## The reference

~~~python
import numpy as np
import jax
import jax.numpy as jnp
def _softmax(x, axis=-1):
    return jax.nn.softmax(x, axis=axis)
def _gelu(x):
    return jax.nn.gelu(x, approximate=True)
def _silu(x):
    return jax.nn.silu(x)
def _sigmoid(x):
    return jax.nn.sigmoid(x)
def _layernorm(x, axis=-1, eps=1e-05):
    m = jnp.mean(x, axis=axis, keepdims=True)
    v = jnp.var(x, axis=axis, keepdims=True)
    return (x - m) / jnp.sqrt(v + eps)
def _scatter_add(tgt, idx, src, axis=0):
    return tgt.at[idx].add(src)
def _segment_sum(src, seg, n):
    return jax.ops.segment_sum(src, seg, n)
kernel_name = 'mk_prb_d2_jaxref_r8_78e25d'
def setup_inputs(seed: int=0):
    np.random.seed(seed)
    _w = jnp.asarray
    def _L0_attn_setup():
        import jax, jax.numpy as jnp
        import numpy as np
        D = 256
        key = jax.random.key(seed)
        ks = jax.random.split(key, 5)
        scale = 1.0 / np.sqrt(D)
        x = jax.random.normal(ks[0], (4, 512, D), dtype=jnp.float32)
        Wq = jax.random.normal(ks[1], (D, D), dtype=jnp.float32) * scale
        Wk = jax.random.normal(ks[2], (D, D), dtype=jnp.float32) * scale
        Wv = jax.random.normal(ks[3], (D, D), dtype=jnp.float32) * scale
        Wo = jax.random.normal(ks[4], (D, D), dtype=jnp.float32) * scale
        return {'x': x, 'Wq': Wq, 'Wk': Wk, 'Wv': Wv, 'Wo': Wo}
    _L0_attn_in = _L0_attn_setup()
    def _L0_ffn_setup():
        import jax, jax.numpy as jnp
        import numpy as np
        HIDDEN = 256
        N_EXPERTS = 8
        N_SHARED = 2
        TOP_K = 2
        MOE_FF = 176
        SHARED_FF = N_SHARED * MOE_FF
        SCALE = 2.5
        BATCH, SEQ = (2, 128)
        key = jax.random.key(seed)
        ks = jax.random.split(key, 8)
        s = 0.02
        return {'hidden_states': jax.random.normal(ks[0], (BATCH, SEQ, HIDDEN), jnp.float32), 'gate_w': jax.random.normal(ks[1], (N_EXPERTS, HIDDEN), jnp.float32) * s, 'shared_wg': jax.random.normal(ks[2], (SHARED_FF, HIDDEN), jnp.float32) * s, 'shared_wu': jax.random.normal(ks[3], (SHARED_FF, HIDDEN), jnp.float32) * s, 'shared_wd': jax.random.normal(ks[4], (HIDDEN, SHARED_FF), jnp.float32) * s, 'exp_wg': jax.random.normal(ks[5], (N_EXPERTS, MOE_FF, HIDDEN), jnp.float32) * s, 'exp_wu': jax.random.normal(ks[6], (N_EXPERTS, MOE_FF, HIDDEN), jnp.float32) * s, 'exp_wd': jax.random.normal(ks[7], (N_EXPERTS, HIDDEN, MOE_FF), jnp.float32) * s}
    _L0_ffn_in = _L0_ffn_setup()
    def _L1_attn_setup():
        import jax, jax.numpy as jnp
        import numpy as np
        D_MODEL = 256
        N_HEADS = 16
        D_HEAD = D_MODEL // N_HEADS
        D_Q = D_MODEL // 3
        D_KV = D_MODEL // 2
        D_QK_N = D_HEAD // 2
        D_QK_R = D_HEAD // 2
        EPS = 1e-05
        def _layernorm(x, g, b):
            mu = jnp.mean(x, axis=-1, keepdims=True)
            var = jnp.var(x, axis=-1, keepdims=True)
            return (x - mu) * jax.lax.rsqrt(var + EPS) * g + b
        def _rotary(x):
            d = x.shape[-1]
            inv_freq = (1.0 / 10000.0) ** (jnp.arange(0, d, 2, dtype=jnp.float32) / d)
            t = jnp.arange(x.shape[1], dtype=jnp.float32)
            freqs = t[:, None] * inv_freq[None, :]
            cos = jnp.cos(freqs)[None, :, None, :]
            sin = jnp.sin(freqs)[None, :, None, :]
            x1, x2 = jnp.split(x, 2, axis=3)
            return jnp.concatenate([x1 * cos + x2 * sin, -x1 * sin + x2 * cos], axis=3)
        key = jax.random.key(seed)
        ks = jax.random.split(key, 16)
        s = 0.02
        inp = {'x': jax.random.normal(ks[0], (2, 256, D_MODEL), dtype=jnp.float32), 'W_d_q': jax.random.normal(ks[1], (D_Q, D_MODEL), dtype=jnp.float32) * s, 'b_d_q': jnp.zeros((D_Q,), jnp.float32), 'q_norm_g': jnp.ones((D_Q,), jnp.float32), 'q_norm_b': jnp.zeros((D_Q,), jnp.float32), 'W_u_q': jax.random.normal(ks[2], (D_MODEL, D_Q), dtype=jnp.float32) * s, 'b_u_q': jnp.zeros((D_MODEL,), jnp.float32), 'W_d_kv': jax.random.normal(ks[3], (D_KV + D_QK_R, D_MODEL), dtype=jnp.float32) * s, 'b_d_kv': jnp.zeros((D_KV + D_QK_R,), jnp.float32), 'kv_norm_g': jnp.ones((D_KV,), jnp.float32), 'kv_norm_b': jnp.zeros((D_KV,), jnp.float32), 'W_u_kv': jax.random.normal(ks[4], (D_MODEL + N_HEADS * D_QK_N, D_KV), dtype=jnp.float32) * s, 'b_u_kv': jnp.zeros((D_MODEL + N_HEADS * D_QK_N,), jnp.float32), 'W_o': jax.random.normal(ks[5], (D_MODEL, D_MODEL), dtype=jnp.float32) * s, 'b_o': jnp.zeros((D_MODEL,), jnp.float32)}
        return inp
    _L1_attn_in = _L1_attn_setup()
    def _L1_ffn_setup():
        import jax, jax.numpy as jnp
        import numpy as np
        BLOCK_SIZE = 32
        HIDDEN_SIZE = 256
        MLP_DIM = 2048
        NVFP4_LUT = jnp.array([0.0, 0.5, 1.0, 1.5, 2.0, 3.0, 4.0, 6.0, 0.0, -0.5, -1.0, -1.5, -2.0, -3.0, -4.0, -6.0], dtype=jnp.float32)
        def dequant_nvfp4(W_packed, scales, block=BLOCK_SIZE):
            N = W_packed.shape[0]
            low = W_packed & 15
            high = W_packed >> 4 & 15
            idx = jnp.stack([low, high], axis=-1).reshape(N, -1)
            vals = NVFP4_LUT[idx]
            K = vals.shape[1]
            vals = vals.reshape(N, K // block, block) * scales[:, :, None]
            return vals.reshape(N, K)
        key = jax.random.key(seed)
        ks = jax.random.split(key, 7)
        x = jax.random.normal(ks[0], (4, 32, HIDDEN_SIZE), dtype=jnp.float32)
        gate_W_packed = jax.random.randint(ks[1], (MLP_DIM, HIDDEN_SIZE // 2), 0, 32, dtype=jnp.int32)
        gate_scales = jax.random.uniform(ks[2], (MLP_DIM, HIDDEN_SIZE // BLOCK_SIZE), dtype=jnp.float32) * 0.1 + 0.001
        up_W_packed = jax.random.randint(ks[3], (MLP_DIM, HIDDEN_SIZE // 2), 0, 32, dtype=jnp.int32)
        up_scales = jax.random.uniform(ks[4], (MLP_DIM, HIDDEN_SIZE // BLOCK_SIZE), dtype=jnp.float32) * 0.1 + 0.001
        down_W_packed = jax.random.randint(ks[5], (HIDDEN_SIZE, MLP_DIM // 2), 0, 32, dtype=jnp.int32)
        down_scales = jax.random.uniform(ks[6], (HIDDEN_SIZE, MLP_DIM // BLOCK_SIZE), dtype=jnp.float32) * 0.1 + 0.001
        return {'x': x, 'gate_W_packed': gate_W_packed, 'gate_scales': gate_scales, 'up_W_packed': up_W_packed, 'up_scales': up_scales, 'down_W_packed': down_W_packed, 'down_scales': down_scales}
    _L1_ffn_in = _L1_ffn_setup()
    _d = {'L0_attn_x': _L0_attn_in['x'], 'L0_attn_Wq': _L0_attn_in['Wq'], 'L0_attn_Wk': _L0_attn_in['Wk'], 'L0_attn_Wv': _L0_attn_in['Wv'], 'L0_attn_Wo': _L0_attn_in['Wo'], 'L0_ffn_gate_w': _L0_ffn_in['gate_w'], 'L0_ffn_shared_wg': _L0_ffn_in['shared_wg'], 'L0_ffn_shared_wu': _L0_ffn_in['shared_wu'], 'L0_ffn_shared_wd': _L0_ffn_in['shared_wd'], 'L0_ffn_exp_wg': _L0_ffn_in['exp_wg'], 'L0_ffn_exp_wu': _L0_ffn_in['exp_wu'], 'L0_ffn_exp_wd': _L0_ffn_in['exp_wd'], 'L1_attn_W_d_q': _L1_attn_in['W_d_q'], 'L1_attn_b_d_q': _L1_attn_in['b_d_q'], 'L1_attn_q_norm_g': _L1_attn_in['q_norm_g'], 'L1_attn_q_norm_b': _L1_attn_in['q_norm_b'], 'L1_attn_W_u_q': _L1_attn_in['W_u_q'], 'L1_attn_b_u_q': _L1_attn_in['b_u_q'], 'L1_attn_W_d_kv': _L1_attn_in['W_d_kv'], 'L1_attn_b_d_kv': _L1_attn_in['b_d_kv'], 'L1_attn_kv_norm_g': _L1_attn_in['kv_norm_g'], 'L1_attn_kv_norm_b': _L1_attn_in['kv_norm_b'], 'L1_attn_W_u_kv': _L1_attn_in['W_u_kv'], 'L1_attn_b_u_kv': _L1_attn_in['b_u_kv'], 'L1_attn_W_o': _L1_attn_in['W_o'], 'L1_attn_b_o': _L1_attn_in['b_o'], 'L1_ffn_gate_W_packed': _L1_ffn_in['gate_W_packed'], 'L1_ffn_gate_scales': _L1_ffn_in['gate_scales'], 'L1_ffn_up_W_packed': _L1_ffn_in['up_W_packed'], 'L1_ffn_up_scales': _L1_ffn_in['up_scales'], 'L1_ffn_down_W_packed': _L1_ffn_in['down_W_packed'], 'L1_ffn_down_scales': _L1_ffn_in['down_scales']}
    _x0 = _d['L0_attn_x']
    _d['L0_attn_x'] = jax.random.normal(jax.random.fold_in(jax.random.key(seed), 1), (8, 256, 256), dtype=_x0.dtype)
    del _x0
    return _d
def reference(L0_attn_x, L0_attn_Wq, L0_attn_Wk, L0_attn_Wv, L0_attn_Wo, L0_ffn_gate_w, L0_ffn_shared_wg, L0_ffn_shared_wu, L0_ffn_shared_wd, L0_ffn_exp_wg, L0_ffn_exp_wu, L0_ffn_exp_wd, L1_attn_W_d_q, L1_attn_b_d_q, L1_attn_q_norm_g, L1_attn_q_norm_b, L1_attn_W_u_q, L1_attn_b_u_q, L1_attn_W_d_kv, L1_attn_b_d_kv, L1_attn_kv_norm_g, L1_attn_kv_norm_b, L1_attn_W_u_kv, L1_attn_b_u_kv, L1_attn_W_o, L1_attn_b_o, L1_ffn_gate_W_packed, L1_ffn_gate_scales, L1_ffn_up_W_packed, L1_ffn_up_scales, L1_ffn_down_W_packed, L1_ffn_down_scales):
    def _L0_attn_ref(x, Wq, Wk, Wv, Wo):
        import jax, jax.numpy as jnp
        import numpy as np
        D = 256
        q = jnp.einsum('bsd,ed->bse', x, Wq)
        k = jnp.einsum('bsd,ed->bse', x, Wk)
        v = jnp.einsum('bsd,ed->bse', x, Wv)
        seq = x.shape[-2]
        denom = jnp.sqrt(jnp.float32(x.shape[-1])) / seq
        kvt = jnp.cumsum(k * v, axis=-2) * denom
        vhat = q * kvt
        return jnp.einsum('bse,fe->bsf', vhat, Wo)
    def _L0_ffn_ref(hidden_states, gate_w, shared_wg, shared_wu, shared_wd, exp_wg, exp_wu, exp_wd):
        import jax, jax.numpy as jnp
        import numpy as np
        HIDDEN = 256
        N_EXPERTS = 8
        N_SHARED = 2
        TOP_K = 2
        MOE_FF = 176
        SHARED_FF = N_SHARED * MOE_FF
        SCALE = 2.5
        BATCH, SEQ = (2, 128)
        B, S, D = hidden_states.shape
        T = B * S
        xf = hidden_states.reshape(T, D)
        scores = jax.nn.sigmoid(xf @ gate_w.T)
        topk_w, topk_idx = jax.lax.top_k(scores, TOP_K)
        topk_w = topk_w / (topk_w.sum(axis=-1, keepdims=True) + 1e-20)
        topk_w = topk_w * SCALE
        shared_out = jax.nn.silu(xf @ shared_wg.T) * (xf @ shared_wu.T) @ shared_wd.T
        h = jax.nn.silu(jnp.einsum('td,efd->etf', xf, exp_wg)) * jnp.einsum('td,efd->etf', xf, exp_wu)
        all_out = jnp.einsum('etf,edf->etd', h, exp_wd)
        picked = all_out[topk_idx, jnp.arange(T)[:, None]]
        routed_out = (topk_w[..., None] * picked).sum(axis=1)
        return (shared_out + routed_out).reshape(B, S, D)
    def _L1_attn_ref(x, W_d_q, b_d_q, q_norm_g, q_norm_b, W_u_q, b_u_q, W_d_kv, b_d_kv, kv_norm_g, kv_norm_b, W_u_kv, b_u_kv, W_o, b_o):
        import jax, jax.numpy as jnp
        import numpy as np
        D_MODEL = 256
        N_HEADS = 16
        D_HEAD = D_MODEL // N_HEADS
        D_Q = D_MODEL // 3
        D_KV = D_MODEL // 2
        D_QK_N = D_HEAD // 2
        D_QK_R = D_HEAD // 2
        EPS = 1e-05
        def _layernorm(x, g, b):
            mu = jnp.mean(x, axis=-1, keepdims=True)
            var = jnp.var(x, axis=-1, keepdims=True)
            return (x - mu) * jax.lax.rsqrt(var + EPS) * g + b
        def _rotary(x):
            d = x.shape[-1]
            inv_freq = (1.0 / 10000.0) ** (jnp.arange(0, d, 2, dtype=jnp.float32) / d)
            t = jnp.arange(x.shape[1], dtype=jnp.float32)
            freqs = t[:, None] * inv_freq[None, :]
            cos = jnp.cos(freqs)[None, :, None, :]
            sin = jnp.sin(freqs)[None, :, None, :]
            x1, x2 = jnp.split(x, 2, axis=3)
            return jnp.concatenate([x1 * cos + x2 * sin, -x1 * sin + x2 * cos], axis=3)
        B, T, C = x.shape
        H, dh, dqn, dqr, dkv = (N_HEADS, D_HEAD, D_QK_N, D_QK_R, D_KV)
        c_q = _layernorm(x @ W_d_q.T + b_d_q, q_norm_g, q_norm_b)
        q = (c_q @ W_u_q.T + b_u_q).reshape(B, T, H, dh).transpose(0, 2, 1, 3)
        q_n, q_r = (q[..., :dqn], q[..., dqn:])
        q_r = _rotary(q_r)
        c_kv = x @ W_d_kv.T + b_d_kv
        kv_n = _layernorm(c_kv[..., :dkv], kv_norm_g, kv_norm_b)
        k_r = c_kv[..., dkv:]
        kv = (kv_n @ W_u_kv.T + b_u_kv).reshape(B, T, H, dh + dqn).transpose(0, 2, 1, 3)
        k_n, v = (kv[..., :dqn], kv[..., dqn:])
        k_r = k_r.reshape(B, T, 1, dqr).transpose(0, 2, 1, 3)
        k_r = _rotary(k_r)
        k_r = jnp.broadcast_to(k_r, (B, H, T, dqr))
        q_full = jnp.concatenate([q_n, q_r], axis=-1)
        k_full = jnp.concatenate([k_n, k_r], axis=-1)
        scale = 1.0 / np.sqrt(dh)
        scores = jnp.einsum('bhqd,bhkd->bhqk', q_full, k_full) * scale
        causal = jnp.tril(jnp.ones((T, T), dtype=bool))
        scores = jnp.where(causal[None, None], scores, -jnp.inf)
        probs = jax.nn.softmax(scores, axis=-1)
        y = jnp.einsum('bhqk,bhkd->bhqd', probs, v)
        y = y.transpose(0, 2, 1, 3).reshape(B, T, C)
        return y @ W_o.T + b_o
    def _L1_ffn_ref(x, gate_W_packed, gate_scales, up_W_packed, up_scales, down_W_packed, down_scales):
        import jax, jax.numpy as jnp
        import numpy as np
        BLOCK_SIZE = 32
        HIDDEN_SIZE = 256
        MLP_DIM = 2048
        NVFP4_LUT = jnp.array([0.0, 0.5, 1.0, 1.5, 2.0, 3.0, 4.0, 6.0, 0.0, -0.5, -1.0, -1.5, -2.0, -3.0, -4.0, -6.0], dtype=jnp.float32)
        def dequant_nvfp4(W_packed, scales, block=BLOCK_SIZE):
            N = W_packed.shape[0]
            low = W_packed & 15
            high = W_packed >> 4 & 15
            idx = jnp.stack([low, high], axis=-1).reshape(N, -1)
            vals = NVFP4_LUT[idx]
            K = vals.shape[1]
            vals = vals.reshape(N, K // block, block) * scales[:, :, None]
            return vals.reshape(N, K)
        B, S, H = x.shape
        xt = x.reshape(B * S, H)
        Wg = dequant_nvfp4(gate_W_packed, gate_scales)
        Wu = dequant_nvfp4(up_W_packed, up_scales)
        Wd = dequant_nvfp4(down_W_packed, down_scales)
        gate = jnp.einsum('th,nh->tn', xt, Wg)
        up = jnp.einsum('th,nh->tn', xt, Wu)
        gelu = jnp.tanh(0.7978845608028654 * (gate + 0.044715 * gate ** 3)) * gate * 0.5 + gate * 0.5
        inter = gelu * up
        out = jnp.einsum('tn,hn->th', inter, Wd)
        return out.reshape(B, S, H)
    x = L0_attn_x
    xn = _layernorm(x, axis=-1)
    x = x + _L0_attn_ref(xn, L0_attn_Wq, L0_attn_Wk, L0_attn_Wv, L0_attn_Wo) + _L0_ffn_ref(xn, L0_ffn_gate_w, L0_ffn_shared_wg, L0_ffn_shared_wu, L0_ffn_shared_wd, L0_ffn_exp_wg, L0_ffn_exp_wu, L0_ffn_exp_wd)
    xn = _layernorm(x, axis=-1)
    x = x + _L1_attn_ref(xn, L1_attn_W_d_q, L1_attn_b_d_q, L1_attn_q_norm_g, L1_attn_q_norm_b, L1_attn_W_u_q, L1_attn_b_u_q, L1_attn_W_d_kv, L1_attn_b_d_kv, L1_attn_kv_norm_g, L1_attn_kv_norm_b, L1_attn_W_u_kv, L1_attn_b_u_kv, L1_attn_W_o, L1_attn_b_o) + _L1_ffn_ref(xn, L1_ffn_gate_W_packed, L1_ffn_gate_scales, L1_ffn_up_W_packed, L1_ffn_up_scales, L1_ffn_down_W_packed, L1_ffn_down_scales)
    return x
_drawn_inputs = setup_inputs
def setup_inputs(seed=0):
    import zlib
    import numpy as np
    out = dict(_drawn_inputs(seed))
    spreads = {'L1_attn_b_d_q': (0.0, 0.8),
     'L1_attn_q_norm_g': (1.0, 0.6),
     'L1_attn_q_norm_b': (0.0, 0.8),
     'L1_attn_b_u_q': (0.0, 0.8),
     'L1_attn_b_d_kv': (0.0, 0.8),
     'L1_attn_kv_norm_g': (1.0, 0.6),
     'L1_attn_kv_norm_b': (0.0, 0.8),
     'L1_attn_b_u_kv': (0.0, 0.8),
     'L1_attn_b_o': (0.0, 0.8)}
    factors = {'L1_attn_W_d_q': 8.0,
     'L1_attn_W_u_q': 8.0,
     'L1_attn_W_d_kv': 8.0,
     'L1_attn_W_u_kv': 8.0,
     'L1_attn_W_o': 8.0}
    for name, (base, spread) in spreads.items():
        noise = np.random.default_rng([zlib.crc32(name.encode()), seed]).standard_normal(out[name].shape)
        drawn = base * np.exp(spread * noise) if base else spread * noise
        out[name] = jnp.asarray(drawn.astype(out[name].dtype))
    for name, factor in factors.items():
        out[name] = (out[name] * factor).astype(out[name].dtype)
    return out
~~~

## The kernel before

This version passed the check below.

———

**What is required:** Tally up the lines of the listing containing the word "ones". Give only the total.

**Solution for this task:** 2